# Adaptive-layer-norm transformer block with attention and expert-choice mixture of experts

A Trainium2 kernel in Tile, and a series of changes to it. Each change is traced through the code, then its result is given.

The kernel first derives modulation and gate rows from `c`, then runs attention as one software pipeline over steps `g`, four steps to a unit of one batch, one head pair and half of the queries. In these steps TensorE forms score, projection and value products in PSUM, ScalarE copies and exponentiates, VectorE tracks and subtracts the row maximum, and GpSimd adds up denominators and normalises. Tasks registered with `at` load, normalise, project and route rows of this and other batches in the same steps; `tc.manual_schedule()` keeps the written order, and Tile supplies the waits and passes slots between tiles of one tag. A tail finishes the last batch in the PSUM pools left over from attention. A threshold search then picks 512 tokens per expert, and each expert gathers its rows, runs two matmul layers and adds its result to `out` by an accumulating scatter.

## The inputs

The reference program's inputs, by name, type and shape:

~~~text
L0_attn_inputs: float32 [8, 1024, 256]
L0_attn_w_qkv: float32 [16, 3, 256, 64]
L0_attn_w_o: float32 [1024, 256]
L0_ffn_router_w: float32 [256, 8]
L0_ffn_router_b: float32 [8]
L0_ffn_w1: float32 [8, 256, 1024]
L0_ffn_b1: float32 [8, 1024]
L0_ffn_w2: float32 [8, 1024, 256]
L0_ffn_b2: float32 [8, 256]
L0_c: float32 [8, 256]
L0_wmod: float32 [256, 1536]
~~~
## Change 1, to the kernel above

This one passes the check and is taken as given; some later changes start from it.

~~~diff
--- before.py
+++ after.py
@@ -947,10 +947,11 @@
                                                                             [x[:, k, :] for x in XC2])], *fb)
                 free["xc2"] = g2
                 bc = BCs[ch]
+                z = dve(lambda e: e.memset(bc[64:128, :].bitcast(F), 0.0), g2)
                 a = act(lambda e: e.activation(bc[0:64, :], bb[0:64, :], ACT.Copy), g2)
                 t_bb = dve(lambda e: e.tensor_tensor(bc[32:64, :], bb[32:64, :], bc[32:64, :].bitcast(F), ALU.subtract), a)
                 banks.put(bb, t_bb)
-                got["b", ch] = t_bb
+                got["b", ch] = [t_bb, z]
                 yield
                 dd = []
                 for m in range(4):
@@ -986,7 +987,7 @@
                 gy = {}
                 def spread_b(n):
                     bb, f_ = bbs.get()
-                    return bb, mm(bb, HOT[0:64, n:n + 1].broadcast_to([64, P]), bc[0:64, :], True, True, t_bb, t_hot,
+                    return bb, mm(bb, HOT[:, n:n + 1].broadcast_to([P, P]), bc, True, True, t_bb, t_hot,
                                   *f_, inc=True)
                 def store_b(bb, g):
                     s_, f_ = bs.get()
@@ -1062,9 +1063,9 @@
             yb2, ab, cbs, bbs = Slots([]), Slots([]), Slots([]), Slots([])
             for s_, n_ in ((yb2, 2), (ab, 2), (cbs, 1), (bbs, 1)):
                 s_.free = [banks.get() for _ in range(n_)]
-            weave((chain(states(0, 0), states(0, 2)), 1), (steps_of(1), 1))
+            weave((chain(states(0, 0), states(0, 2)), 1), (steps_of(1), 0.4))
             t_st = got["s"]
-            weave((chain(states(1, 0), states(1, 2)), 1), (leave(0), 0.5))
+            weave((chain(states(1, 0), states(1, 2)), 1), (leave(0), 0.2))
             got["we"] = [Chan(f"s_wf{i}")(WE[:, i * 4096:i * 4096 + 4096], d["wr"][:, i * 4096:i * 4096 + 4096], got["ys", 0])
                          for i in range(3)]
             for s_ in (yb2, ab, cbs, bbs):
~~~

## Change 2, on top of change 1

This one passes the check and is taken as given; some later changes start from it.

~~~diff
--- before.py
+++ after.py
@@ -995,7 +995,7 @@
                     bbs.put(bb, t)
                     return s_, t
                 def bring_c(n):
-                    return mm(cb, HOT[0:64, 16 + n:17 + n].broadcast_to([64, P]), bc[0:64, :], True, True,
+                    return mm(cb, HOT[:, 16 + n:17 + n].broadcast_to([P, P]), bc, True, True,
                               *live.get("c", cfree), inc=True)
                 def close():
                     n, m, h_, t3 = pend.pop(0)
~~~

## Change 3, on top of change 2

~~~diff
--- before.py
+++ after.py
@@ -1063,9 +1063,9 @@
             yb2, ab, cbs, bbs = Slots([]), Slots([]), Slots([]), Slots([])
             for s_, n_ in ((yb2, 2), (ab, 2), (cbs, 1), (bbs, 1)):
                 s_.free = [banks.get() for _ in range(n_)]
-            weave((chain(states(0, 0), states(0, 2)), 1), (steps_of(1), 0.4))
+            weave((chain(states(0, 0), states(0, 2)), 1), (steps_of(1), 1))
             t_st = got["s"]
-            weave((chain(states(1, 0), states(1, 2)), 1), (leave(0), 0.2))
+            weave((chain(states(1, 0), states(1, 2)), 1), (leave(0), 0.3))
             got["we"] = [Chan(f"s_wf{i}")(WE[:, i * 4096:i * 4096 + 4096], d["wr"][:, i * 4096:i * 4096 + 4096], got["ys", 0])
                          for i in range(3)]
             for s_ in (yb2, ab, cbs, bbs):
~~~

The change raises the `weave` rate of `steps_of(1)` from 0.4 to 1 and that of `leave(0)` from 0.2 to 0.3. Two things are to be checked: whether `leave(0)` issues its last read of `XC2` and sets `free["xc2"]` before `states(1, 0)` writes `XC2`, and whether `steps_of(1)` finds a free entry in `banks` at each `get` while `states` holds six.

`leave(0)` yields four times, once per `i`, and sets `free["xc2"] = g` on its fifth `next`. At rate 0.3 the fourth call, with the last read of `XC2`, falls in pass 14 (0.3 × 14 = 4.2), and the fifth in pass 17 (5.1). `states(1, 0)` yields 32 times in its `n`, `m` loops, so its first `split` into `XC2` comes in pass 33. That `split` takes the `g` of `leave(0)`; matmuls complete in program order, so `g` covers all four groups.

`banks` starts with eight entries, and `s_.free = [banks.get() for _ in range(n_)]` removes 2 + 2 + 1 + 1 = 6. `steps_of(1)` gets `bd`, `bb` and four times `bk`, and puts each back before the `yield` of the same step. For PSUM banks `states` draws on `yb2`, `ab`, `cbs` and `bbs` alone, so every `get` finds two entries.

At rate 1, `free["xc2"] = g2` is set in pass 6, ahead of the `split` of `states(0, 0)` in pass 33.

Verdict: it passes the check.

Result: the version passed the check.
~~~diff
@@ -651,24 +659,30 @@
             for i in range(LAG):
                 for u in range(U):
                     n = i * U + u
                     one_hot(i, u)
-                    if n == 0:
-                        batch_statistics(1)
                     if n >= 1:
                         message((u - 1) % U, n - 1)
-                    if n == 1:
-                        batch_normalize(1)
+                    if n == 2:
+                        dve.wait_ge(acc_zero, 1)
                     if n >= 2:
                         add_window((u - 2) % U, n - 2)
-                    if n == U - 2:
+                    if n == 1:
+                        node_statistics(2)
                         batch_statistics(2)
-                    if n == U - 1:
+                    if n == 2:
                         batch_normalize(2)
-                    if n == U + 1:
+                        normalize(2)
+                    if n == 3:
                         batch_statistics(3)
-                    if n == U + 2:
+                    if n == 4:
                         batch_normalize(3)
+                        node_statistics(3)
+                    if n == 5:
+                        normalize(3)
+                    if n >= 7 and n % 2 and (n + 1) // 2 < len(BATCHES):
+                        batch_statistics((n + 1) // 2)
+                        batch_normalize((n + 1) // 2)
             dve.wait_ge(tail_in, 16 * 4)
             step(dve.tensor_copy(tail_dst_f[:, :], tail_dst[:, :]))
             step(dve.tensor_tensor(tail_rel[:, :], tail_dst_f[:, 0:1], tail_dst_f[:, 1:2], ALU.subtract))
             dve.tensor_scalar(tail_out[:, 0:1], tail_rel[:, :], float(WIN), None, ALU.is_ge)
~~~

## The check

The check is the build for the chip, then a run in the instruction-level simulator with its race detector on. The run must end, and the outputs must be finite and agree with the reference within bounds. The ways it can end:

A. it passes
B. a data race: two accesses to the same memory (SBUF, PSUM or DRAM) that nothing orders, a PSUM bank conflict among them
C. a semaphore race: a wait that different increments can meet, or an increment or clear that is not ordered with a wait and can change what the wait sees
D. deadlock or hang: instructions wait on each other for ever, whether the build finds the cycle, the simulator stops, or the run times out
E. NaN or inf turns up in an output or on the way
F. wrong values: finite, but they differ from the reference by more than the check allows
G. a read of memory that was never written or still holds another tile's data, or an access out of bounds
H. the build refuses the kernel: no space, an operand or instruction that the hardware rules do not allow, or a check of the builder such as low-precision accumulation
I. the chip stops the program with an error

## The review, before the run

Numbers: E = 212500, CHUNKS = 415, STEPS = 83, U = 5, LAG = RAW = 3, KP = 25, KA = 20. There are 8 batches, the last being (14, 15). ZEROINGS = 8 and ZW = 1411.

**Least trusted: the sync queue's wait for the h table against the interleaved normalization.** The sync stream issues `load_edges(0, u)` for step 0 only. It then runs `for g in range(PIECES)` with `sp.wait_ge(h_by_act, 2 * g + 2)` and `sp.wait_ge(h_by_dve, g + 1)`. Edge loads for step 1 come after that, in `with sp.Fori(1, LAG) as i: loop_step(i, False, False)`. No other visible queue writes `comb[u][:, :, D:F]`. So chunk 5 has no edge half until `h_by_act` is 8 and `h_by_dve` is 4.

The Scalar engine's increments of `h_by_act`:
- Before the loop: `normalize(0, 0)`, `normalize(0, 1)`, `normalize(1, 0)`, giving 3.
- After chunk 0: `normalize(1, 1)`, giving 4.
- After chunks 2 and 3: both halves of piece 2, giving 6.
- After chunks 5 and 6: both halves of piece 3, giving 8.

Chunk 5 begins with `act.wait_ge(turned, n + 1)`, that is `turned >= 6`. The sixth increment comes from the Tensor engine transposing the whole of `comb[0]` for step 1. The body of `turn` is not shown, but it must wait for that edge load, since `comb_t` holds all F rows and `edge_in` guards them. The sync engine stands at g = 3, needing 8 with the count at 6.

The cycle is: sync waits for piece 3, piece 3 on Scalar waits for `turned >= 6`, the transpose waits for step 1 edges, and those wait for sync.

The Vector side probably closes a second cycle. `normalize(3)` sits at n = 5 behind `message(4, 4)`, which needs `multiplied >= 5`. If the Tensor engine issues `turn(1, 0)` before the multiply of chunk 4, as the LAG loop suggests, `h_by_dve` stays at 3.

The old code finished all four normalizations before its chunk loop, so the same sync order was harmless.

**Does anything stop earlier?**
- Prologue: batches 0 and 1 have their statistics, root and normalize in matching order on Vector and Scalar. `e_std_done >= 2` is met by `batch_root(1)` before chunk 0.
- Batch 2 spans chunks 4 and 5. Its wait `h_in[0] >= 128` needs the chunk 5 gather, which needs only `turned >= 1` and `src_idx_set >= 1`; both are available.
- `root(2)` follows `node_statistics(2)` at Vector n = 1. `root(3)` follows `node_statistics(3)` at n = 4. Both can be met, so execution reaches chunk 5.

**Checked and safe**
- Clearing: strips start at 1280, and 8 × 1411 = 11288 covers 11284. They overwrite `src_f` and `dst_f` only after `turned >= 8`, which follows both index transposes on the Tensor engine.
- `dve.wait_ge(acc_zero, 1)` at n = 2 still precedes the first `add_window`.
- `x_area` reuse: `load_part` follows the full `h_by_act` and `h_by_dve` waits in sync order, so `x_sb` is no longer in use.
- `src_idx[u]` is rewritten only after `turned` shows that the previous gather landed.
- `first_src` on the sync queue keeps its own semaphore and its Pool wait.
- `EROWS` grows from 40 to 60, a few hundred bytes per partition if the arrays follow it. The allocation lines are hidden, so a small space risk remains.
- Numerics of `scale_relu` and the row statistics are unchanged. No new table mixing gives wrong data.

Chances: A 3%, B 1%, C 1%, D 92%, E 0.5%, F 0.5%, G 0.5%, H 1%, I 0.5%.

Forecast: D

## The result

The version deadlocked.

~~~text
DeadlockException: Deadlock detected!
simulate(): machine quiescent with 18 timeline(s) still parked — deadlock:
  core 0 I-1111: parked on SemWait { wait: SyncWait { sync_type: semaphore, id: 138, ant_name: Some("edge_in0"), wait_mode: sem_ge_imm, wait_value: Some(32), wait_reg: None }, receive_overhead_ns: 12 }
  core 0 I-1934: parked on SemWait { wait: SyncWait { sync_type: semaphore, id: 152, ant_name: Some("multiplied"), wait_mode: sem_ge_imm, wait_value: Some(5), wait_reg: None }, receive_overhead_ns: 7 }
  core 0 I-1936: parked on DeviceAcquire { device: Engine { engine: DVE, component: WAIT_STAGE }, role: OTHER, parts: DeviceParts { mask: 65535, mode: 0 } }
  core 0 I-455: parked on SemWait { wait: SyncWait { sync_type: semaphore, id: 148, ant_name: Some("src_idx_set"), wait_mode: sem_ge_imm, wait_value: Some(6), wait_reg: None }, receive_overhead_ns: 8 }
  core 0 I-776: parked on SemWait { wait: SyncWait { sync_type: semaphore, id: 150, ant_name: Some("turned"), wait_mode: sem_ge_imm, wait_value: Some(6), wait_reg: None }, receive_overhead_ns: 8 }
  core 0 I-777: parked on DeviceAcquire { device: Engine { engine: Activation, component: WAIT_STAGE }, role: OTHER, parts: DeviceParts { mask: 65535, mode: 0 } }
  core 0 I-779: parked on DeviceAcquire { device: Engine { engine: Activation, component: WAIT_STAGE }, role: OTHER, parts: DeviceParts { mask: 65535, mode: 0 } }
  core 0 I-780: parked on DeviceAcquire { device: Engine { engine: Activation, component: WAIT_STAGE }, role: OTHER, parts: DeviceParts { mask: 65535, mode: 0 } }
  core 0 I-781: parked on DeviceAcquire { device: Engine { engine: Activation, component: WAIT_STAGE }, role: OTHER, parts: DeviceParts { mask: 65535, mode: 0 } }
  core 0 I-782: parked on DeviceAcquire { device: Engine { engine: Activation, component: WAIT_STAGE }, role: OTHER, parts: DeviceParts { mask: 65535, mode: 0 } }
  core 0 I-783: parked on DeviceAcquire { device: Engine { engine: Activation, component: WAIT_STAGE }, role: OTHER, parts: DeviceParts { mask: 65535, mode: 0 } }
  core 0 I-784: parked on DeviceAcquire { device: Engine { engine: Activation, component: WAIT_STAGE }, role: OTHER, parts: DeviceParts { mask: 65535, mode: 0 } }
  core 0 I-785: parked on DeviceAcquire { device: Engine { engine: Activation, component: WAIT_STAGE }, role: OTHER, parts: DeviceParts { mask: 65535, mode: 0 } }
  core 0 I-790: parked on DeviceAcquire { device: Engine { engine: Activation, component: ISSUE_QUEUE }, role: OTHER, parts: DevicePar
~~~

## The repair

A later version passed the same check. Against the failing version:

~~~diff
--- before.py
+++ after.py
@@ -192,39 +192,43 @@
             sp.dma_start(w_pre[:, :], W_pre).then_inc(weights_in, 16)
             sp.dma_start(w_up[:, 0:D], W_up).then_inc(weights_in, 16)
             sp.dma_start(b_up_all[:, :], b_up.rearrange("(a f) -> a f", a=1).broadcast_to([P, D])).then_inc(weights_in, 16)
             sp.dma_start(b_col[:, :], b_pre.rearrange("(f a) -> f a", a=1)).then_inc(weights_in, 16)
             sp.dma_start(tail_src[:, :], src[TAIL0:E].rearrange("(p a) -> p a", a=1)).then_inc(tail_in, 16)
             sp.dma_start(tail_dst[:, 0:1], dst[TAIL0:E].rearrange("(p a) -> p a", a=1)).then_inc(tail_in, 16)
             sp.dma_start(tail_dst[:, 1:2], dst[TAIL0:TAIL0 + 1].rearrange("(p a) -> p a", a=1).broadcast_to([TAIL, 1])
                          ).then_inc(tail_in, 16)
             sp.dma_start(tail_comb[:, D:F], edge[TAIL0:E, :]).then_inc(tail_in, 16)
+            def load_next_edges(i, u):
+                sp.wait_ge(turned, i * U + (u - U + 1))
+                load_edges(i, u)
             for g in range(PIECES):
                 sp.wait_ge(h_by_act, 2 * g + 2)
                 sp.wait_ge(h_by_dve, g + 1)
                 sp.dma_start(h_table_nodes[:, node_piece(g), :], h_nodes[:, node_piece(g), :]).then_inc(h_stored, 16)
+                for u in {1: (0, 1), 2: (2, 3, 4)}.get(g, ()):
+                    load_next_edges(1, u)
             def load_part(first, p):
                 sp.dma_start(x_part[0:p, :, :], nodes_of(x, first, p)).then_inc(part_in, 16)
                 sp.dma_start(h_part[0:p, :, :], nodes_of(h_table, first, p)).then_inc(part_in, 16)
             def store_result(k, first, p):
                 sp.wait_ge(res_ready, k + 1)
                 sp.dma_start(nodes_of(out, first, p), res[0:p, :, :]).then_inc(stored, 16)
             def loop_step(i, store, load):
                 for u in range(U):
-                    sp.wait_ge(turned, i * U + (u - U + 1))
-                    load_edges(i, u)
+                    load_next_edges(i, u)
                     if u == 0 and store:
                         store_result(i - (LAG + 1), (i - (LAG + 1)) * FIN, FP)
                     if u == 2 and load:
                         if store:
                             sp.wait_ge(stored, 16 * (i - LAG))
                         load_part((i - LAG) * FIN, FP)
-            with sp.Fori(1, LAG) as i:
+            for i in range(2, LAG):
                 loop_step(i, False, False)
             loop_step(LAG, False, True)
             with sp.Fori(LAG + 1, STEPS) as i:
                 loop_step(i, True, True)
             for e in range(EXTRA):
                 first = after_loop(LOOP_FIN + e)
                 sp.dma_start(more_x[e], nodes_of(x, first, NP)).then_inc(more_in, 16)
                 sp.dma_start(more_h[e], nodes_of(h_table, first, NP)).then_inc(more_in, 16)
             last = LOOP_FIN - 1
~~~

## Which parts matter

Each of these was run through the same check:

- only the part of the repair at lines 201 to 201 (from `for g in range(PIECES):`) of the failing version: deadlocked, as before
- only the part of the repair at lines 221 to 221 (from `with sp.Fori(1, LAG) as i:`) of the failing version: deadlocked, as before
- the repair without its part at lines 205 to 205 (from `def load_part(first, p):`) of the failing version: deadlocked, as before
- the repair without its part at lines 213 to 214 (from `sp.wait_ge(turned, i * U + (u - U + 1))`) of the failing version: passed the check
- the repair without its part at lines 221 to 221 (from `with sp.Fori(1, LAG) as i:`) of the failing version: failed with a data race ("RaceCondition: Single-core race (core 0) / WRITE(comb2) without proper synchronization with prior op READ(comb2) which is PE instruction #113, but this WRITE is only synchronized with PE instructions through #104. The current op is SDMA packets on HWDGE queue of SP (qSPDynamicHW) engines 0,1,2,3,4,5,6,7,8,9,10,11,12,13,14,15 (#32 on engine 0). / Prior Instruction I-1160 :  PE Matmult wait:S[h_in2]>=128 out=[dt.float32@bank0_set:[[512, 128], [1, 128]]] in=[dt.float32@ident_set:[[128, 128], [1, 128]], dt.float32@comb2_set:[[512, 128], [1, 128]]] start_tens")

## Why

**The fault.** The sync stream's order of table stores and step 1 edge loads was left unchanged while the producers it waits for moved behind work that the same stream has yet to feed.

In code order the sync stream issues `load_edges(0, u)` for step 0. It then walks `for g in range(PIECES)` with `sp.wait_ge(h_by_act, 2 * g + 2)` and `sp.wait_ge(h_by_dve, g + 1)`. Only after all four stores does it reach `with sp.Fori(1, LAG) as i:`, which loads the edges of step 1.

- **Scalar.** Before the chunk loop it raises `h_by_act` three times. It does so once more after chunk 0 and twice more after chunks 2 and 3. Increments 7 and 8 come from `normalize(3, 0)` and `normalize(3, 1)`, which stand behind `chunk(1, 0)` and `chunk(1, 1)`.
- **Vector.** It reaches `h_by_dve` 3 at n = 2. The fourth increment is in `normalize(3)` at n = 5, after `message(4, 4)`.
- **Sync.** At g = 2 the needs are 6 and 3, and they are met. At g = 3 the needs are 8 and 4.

Task description:
From the records above, copy out the line with "A. it passes", the line with "D. deadlock or", and every line between them, word for word.

Solution below:
A. it passes
B. a data race: two accesses to the same memory (SBUF, PSUM or DRAM) that nothing orders, a PSUM bank conflict among them
C. a semaphore race: a wait that different increments can meet, or an increment or clear that is not ordered with a wait and can change what the wait sees
D. deadlock or hang: instructions wait on each other for ever, whether the build finds the cycle, the simulator stops, or the run times out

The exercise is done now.